If you provide a Workflow action and resolution, OK messages will transition (fix) the open issue. 

Each PROBLEM (not OK) phrase can be mapped to a Priority. E.g. a CRITICAL message can change issue priority to Blocker.

 

Nagios configuration can be set in its own Project Mapping or Rule if you want to customize email matching rules like sender, recipient and subject regexes, issue project and issue fields like Reporter, Issue Type, Components, Reporter, etc.

Creating a Test Case

Go to Test Cases, Create, copy and paste the Problem example above. Remember to update the test's To: address to match the profile's catch email address.

Run the test

Review the report checking that the issue has been created and the message's fields (Service, Host, etc.) have been populated. Issue should look like this:

If you re-run the test case

The same issue should be updated adding the message's body as a comment

Finally, create a new Recovery test case copying and pasting the example above. Remember to update the test's To: address to match the profile's catch email address.

You should have two Nagios tests in Test Cases

If you run the Recovery test case, the problem issue will be commented, updated and fixed.

The issue has been resolved!

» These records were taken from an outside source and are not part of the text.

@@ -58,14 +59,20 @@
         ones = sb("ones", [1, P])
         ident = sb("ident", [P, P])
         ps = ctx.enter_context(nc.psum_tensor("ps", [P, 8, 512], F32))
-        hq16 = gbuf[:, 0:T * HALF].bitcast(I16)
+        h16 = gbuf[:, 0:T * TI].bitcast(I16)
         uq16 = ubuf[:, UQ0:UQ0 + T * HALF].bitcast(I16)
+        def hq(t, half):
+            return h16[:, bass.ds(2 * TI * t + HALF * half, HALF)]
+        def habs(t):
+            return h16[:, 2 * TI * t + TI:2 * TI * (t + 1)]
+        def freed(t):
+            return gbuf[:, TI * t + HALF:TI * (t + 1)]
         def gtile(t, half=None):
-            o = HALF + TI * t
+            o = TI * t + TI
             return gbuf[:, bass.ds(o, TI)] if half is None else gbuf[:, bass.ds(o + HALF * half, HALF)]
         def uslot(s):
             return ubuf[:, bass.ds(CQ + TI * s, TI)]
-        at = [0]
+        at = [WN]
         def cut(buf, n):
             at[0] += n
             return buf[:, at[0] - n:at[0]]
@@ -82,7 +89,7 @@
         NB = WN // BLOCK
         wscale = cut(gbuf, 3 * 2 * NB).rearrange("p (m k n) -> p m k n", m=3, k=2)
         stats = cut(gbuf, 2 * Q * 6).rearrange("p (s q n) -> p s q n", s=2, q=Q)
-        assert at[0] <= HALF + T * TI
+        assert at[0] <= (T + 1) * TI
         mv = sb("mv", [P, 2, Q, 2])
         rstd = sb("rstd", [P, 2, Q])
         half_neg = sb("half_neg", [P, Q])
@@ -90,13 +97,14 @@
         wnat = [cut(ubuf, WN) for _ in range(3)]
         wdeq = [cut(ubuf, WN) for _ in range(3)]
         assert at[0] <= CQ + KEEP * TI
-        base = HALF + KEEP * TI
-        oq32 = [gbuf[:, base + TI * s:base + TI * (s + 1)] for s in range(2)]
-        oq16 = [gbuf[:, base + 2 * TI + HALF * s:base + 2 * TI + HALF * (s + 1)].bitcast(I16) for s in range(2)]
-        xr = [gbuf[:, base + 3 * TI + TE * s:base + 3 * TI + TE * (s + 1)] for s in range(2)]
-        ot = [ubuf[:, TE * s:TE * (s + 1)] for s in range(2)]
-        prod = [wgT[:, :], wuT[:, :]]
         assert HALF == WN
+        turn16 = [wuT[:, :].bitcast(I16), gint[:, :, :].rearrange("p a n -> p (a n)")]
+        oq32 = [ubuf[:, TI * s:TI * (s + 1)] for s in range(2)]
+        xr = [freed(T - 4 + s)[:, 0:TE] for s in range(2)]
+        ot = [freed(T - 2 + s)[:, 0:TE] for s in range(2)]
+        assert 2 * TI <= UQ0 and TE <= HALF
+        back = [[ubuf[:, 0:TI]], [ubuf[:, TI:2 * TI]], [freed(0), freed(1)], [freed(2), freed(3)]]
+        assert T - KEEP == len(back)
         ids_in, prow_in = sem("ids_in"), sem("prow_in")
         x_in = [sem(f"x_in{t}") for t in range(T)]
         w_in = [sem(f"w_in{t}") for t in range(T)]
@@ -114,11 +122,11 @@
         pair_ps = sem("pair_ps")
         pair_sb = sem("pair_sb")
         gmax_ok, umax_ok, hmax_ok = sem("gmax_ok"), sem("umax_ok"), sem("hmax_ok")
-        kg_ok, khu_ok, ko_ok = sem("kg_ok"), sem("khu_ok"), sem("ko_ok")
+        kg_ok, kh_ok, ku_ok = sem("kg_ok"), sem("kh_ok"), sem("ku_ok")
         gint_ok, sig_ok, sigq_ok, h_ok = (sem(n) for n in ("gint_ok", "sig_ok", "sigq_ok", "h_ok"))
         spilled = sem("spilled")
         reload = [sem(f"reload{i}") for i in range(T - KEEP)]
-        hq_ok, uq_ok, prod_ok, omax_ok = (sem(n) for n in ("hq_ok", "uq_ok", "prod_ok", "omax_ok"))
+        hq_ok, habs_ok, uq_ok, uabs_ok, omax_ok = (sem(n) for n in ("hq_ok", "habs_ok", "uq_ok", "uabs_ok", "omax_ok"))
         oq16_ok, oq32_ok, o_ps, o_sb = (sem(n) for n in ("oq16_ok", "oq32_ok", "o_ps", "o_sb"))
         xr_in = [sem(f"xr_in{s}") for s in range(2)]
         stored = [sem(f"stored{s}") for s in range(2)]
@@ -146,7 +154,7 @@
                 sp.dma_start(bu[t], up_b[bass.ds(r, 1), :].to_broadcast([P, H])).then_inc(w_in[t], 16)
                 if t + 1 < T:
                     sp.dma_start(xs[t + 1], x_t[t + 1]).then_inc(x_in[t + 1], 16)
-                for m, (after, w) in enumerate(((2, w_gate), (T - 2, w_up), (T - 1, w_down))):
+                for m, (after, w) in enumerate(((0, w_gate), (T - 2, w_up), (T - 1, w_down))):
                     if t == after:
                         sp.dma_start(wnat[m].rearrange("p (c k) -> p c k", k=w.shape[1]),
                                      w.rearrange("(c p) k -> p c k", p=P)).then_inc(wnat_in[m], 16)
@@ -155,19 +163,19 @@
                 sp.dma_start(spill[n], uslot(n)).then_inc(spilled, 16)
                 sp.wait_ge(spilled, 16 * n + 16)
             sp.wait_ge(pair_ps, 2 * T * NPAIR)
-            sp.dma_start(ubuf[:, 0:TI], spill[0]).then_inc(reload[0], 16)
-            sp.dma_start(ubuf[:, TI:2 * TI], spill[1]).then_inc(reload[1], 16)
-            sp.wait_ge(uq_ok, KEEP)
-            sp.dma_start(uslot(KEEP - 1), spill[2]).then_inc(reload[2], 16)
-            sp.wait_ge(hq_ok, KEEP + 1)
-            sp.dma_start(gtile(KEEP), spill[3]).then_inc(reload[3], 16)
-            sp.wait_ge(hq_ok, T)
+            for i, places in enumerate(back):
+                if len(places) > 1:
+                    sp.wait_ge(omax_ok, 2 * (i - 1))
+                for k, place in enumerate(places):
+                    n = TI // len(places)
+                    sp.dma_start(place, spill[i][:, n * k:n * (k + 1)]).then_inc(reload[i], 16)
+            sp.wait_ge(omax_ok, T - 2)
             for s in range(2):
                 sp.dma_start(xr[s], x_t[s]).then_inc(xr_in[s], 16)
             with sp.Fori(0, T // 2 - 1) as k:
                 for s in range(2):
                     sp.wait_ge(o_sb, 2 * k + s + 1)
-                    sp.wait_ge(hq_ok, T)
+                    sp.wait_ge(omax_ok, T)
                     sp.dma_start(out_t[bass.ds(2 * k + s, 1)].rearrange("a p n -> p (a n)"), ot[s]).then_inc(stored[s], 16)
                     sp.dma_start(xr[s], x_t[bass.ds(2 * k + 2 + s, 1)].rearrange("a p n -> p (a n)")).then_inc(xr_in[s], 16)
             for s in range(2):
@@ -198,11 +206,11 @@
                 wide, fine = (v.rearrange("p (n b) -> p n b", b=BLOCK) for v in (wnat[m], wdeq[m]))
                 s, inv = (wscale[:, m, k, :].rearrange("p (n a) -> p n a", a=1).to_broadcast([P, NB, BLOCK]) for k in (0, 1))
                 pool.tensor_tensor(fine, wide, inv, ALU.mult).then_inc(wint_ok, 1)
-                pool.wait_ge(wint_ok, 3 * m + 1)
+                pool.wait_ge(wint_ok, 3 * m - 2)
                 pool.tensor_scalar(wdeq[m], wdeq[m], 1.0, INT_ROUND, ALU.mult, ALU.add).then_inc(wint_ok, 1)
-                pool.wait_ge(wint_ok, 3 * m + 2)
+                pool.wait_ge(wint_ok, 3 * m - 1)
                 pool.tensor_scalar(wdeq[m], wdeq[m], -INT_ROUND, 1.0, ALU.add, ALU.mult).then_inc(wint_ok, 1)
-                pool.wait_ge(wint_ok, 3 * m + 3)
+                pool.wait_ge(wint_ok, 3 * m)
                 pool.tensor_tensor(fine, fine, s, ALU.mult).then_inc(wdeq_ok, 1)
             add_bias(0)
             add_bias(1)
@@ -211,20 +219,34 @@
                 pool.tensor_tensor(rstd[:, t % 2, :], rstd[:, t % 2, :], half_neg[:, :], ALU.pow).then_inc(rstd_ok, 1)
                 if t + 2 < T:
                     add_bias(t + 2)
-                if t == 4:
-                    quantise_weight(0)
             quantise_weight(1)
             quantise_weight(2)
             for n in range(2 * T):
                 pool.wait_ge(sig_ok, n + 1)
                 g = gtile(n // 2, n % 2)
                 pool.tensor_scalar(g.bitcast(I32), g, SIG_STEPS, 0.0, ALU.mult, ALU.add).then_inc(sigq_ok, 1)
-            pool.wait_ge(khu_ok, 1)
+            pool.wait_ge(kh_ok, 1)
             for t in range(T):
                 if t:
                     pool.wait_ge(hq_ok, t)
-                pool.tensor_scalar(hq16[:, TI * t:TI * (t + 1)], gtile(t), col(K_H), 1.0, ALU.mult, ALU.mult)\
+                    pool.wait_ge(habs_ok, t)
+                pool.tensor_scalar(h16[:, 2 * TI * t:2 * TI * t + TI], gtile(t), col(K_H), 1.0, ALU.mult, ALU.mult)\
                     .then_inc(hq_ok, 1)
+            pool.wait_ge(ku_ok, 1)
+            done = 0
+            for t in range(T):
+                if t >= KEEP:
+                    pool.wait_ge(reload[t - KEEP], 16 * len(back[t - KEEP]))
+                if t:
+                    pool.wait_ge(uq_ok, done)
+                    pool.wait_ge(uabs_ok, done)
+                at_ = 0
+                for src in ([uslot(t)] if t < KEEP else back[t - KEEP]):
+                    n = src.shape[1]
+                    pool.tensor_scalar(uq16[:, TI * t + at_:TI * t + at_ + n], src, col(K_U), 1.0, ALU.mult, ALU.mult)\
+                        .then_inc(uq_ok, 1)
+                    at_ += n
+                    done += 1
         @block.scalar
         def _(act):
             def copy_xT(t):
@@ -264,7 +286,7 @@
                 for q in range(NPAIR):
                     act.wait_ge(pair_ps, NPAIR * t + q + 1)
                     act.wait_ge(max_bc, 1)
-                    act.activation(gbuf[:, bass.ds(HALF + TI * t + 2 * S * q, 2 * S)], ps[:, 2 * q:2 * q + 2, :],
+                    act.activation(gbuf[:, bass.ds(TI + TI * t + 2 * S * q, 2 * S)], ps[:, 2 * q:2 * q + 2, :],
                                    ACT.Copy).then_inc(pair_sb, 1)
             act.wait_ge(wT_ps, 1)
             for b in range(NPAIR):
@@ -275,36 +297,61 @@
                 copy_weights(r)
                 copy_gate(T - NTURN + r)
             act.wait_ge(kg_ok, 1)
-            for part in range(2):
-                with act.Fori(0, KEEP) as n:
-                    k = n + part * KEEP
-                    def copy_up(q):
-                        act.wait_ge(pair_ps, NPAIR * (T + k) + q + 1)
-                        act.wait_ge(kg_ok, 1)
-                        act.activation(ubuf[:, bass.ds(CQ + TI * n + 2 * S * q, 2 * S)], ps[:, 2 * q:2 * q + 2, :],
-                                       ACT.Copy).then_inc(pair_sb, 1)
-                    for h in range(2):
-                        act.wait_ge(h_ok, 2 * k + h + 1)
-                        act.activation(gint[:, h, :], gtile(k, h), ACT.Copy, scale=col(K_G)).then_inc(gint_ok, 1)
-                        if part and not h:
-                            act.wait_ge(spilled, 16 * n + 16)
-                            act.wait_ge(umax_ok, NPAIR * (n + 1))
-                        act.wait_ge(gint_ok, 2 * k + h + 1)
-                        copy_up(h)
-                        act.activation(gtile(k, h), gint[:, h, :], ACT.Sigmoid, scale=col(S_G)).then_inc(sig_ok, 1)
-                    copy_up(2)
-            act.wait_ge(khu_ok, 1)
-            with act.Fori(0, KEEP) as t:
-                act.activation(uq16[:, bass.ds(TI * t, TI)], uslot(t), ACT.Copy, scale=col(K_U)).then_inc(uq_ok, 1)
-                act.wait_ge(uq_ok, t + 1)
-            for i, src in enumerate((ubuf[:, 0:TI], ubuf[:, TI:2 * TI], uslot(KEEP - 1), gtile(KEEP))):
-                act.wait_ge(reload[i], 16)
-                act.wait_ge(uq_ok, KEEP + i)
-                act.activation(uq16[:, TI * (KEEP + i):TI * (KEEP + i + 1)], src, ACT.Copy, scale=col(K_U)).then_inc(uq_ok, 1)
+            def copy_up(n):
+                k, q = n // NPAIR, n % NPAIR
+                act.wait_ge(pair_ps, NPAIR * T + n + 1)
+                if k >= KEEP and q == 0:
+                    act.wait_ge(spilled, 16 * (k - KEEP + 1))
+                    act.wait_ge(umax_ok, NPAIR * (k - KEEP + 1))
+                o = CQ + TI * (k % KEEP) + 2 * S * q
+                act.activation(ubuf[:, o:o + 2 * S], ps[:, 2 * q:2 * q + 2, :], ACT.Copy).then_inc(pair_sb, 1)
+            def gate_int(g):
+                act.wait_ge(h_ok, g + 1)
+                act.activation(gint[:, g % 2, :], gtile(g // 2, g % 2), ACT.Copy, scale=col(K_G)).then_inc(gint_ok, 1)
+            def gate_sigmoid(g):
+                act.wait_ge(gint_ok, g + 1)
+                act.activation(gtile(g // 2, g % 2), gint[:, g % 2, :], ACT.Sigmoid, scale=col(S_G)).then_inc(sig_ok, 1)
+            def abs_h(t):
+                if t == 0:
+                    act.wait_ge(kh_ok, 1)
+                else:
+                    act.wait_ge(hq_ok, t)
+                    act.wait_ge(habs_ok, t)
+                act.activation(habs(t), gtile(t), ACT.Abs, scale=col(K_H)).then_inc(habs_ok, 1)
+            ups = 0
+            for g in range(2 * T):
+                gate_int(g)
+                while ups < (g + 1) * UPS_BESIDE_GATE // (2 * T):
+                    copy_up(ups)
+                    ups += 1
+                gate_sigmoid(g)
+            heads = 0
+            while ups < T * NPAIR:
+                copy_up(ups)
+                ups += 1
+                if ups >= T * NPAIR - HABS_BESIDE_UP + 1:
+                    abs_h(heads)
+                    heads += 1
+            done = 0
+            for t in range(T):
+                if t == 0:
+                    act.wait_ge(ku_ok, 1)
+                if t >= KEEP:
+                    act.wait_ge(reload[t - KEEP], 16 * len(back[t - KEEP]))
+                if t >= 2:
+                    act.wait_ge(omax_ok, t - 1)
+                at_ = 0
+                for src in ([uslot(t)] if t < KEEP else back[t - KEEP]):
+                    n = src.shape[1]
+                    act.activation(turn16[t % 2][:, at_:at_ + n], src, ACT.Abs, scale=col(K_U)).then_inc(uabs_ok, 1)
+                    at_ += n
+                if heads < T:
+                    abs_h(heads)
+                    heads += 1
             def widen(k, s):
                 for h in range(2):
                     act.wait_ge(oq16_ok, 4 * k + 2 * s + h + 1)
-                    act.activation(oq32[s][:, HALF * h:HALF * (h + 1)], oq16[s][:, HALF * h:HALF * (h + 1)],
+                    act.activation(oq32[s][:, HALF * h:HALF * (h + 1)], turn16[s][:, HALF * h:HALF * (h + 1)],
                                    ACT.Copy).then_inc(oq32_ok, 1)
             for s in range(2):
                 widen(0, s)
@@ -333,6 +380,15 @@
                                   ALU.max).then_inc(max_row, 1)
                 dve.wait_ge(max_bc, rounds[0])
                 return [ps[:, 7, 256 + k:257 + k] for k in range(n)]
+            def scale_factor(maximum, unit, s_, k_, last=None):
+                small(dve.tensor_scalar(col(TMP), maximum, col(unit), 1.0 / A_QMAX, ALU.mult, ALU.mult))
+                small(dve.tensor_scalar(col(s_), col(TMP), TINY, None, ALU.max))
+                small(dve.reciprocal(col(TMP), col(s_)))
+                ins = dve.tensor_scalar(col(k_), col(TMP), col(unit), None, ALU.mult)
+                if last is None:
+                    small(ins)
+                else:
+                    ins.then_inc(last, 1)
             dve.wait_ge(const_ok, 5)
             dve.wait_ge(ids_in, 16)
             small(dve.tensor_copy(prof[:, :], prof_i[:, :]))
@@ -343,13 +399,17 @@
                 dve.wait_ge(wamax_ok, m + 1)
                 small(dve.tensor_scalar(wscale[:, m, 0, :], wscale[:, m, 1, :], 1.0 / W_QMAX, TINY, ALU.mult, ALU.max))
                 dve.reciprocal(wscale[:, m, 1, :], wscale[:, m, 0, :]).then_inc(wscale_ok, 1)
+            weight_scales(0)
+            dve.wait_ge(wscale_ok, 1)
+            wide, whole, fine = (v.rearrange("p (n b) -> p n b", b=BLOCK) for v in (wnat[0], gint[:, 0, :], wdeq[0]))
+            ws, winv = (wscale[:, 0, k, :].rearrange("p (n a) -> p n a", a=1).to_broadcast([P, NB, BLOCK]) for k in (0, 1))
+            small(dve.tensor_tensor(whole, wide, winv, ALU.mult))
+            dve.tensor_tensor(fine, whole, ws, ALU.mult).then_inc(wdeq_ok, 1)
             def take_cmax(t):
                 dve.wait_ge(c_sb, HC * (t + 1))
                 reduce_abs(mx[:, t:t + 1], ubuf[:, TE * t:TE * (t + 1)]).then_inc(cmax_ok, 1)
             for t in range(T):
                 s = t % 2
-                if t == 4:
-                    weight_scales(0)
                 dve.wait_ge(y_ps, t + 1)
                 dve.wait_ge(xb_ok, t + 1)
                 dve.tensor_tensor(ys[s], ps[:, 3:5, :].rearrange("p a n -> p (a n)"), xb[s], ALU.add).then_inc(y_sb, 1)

It won't be associated to new Nagios emails. A new Nagios problem/recovery will create a new issue.

If JEMH Cloud receives an OK email without an associated issue (without the problem issue), a new issue will be created and the issue will be auto transitioned/fixed (if the Nagios workflow has been configured)

Troubleshooting

Phrases may need updating

It's possible that version or deployment configuration change Nagios Phrases. If new Issues are being created, likely, the JEMH Cloud Nagios Phrases need updating to include the new Phrases that caused additional issue creation.